Вдруг исчез конкурент мой! Как ветром сдуло. Должно, под кровать спрятался. И правильно сделал, потому как обрушился, точно хук в подставленную челюсть, сам мистер Тео. В лицо его я тоже не видел, но по голосу сразу признал. Стучится ко мне в шкап, – я чуть не окочурился с перепугу, – и говорит: «Сидите тихо, Барр! Сейчас придут носильщики и перенесут вас на корабль. Команду набрали, можно отправляться!»

Еще не легче! К чему бы это?! И тут вдруг у меня в башке все враз на место встало, будто мне от души по кумполу врезали. Барр – ведь так этого чудика зовут, из-за которого весь сыр-бор разгорелся и экспедиция снаряжена!

Значит, здесь какое-то мошенство затевается. Барр этот в шкапу прятался и только помыться вылез. Сейф ломать и грабить у него и в мыслях не было. Но значит, каннибалы его вовсе и не съели? Хотя, посмотрев на него в натуральном виде, очень даже засомневаешься, чтобы нашелся настолько оголодалый людоед, который бы на такую неаппетитную добычу позарился! Но я и пикнуть не успел, как явились носильщики. Купальщик под кроватью тоже затаился.

Подхватили шкап и меня вместе с ним потащили на грузовик. О том, чтобы сбежать, и речи не было – как сбежишь на глазах у всего честного народа! Доставили нас со шкапом в порт и свалили вместе с другими вещами, какие предстояло загрузить на судно. Ну, тут уж я, не будь дурак, пилочку из замка вынул и давай Бог ноги. Что делать, не знаю, голова кругом идет! Одно ясно: придется возвращаться за этим уродом, которым каннибалы побрезговали. Мое правило – дурным делам палки в колеса не ставить. Да и мистеру Тео подлянку не устроишь: он в полной уверенности, что с Барром все уладилось в наилучшем виде, а заместо него меня в шкапу увез.

Возвернулся я на квартиру – ученого там нет и в помине.

Зато из ванной комнаты вываливается какой-то субчик-голубчик. Ты-то мне и нужен! Трясется весь, говорит, хотел бы уйти отсюда, да вот одежки при нем не имеется. Затем, говорю, я и явился, потому как без вас вся экспедиция ни к чему.
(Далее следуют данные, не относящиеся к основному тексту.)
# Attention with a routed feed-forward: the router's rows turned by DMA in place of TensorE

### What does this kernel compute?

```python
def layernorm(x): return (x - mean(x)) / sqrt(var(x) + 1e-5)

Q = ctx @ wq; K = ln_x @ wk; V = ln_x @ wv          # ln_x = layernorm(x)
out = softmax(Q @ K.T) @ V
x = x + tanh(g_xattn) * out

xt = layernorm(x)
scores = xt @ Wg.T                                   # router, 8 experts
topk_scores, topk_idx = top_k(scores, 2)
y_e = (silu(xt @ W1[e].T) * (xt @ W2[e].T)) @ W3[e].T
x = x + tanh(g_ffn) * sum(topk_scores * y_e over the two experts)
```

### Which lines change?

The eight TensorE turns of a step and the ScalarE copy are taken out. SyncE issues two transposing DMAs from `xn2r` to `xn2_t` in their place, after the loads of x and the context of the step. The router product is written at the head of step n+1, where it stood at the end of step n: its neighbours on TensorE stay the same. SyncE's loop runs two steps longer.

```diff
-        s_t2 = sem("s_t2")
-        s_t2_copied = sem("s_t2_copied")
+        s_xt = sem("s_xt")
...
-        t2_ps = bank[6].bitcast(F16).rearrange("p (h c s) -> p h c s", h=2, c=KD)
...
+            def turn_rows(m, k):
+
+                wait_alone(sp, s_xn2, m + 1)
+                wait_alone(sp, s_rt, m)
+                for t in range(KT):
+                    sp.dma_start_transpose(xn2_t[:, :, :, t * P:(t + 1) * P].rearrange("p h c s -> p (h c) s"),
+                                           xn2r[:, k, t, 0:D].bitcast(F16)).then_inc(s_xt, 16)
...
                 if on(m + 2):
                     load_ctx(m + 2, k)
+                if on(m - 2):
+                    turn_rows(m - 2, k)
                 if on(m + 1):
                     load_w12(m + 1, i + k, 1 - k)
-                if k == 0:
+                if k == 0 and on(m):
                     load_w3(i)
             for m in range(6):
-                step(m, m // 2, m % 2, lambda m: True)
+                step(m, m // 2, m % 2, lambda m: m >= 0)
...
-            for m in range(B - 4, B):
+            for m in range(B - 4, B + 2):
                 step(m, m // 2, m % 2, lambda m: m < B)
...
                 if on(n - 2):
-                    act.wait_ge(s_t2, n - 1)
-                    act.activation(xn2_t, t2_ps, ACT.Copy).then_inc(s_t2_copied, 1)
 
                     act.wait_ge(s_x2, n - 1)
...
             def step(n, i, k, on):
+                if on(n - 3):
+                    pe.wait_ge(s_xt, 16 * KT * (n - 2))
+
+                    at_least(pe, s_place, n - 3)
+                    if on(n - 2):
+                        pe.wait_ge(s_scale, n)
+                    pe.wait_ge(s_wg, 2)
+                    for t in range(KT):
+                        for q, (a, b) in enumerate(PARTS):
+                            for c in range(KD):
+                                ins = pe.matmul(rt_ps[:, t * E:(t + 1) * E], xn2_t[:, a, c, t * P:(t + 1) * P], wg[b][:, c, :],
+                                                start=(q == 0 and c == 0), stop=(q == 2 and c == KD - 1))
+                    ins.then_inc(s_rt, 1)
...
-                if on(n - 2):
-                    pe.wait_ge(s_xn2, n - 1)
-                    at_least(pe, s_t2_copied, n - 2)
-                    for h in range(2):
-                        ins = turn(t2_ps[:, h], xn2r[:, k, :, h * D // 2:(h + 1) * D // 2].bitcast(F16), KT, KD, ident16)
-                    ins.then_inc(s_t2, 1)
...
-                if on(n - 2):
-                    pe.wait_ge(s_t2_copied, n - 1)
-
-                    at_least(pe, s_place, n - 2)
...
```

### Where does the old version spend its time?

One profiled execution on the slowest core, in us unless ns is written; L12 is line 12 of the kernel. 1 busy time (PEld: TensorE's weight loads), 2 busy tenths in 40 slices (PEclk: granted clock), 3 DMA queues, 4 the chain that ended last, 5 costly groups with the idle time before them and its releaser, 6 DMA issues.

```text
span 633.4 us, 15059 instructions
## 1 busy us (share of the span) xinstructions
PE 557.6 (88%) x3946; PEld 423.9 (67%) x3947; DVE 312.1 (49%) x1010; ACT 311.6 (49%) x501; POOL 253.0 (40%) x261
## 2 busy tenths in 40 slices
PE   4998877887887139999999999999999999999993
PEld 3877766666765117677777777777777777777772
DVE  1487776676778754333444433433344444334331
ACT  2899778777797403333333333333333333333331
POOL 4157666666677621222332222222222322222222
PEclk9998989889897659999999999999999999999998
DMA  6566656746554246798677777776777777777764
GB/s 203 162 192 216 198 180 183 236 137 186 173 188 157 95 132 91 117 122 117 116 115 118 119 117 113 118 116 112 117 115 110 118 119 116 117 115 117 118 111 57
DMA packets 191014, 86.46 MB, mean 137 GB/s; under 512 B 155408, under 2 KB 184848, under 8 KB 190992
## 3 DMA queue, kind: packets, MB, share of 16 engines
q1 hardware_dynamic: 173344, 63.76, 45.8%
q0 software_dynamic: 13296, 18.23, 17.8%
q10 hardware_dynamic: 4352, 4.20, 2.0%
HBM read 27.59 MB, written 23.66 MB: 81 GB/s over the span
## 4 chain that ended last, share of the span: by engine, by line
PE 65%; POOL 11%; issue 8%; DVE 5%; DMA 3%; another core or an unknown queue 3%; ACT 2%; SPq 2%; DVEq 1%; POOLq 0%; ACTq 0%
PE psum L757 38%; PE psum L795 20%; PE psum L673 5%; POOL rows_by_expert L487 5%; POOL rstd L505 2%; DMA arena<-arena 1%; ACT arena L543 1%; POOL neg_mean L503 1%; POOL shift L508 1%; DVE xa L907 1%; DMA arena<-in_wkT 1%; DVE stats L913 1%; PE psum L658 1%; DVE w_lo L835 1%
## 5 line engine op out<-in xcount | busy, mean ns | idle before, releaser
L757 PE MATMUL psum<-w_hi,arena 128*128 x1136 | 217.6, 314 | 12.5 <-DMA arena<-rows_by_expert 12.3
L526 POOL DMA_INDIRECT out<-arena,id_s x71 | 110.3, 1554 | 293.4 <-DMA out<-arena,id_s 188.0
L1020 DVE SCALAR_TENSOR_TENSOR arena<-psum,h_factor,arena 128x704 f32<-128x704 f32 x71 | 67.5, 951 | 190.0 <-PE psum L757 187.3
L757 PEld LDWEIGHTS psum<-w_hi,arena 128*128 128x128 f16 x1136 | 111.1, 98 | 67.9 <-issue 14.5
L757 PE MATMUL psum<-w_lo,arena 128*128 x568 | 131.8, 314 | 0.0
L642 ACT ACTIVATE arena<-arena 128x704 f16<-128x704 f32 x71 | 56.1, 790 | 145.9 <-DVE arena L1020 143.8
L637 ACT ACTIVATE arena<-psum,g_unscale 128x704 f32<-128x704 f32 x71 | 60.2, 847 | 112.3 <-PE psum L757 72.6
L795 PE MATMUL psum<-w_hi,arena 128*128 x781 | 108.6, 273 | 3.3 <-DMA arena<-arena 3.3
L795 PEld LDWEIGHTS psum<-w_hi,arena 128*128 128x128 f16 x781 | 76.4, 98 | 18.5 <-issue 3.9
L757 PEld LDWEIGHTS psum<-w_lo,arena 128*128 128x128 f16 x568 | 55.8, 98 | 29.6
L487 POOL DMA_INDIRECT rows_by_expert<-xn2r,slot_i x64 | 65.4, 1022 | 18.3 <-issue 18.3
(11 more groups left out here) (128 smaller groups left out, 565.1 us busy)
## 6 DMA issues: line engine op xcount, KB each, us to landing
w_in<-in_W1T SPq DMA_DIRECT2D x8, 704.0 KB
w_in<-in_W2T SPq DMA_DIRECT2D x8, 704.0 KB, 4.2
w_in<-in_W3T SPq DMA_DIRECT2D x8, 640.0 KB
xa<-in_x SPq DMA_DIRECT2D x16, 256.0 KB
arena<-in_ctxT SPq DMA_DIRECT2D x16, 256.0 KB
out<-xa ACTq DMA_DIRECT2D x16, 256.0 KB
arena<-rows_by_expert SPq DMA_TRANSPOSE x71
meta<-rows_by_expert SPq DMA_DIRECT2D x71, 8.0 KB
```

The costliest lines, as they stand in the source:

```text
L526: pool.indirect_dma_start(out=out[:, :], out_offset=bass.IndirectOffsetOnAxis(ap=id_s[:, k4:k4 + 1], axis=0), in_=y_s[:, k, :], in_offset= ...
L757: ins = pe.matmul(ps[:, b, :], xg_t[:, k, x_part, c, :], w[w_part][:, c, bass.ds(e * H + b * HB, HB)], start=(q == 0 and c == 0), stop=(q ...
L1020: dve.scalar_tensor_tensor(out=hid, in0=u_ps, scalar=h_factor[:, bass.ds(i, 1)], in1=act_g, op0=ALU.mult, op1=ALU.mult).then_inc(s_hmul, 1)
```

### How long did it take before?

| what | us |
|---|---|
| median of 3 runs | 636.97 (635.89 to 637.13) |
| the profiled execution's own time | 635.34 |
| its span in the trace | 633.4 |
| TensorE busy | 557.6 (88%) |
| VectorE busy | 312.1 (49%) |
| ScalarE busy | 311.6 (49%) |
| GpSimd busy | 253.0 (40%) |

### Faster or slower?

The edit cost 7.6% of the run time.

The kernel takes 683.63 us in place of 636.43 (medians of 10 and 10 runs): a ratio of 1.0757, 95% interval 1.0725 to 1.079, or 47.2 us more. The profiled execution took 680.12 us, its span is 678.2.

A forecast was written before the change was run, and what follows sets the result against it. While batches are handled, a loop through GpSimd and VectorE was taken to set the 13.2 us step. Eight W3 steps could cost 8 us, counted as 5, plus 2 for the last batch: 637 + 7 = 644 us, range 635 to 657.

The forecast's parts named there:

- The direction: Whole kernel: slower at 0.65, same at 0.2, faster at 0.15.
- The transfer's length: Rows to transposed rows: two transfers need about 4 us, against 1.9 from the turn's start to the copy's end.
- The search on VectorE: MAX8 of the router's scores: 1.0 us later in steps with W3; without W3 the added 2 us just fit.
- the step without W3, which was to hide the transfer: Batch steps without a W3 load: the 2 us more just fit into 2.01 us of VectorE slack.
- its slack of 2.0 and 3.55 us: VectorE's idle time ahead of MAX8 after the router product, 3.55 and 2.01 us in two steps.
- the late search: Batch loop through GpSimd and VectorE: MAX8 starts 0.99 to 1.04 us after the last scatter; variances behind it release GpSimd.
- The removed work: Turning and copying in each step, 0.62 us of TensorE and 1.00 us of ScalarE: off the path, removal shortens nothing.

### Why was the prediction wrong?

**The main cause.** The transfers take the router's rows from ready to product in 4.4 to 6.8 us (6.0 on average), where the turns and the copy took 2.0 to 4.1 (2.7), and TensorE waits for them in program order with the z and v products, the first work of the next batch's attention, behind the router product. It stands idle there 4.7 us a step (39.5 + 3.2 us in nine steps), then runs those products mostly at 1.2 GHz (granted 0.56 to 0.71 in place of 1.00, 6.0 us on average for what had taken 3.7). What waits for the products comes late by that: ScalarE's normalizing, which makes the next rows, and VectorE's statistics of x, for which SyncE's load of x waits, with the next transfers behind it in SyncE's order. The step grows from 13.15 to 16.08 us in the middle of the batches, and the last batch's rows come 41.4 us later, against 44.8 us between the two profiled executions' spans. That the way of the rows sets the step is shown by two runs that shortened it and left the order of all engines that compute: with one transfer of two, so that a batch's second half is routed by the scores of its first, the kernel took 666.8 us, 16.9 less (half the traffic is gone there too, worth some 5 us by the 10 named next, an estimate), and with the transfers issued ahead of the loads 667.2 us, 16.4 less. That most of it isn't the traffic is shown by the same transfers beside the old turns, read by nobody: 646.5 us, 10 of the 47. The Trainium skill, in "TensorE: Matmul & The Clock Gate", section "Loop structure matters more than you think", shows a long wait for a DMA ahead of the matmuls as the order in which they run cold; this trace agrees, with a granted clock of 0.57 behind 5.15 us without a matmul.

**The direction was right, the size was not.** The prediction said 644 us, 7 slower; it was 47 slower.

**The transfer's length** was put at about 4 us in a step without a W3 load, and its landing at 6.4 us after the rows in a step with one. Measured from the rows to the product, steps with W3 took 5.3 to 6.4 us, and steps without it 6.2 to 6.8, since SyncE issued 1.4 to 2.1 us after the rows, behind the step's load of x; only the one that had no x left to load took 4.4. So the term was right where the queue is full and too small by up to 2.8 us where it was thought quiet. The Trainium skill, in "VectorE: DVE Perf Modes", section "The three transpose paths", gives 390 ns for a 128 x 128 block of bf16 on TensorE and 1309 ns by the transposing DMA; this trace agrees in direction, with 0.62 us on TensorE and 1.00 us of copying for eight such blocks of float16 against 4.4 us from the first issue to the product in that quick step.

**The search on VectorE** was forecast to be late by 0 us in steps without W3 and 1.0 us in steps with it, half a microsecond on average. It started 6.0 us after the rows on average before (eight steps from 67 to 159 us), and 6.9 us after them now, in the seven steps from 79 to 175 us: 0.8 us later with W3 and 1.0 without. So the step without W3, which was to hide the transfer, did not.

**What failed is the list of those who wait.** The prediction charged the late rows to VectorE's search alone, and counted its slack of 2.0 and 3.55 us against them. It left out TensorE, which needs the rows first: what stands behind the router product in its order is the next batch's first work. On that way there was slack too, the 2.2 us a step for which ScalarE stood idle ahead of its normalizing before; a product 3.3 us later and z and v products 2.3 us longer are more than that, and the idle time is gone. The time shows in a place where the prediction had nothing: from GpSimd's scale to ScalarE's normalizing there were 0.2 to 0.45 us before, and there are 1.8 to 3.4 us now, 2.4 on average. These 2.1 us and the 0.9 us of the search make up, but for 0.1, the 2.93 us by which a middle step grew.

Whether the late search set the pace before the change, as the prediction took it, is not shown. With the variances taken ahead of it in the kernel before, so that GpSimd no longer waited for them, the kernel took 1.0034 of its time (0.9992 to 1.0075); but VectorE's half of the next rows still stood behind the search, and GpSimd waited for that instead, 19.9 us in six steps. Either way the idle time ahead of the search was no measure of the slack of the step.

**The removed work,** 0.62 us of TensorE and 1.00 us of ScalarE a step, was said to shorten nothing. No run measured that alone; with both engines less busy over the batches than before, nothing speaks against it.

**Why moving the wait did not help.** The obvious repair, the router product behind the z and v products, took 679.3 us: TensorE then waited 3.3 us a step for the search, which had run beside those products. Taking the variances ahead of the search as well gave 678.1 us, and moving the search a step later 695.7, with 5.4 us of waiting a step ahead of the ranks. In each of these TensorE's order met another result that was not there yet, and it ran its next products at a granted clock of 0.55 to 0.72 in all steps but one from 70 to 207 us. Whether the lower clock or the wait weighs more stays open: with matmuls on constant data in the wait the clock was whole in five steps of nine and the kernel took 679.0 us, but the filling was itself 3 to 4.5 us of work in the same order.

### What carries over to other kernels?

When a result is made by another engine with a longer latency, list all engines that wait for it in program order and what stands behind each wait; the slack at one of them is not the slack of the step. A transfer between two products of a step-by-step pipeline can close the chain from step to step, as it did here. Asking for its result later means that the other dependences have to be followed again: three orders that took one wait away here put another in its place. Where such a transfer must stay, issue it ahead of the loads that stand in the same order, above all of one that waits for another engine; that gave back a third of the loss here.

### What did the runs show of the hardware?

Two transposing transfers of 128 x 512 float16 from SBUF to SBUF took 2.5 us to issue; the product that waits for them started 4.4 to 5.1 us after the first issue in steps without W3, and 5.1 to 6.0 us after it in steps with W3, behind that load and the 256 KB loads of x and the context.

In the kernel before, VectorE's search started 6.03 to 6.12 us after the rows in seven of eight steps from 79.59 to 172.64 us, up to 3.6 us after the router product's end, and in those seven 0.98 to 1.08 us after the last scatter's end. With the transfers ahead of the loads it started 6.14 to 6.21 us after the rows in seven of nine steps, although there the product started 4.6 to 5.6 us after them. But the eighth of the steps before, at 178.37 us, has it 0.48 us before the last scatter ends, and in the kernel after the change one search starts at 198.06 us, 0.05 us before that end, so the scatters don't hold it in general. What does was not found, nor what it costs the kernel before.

Нет, твердит свое, никуда, мол, он ехать не желает, ему бы только одежкой разжиться. Ну я на споры время тратить не стал, стукнул его по темечку и в шкаф для бумаг затолкал. Не влезал он туда, пришлось согнуть в три погибели. Ну, да ничего, как говорится, на виселице отвисится.
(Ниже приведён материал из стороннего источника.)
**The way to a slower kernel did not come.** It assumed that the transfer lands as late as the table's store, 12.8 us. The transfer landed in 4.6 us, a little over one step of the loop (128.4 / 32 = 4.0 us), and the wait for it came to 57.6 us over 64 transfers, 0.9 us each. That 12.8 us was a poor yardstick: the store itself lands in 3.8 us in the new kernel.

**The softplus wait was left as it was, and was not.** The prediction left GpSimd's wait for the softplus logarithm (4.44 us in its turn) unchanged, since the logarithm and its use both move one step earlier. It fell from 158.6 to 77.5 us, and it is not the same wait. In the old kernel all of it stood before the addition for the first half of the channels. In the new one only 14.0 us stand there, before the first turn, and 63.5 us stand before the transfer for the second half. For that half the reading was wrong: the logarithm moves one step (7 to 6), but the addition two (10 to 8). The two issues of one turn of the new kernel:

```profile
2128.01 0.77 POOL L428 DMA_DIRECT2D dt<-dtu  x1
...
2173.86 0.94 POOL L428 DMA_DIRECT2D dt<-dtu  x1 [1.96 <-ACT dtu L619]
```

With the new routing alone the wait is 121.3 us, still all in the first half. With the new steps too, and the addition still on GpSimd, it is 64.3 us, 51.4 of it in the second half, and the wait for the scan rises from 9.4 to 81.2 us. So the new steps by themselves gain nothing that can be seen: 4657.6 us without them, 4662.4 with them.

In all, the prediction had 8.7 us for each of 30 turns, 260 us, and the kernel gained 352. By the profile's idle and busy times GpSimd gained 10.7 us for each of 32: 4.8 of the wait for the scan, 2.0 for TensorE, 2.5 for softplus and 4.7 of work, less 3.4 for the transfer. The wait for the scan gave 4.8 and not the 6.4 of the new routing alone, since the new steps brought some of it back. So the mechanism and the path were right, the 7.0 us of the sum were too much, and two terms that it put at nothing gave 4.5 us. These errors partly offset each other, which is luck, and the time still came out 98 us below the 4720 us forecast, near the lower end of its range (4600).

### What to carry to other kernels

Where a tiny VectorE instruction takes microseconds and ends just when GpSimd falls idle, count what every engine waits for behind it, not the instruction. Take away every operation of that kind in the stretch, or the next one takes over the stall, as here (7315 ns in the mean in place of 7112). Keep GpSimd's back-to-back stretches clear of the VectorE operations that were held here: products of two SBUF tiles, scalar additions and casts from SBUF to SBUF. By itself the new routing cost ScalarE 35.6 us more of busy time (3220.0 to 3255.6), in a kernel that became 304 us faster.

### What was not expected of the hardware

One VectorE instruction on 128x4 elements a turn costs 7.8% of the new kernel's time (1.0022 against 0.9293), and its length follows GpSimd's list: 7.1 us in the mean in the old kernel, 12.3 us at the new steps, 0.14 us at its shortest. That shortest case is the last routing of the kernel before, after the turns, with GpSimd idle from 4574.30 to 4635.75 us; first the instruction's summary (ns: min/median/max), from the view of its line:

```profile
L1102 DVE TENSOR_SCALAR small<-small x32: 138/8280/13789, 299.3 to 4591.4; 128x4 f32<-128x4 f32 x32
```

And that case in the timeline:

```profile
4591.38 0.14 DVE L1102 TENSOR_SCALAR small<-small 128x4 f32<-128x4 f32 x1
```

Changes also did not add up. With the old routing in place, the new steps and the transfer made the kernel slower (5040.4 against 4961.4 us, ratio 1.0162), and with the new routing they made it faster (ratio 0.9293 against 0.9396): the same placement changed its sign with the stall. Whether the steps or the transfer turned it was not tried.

С почтением бывший сотронник.

Глава восьмая

Едва корабль покинул гавань, как на борту произошла трагедия. Профессор Максвелл мужественно, хотя и с трясущейся бородкой сообщил мистеру Тео:

– По-моему, я подцепил тиф. Только без паники! Я прошу лишь о самом простом погребении по морскому обычаю. Пусть мое тело поглотит пучина.

– Сэр! Прежде чем вверять пучине сей печальный дар, не мешало бы посоветоваться с врачом.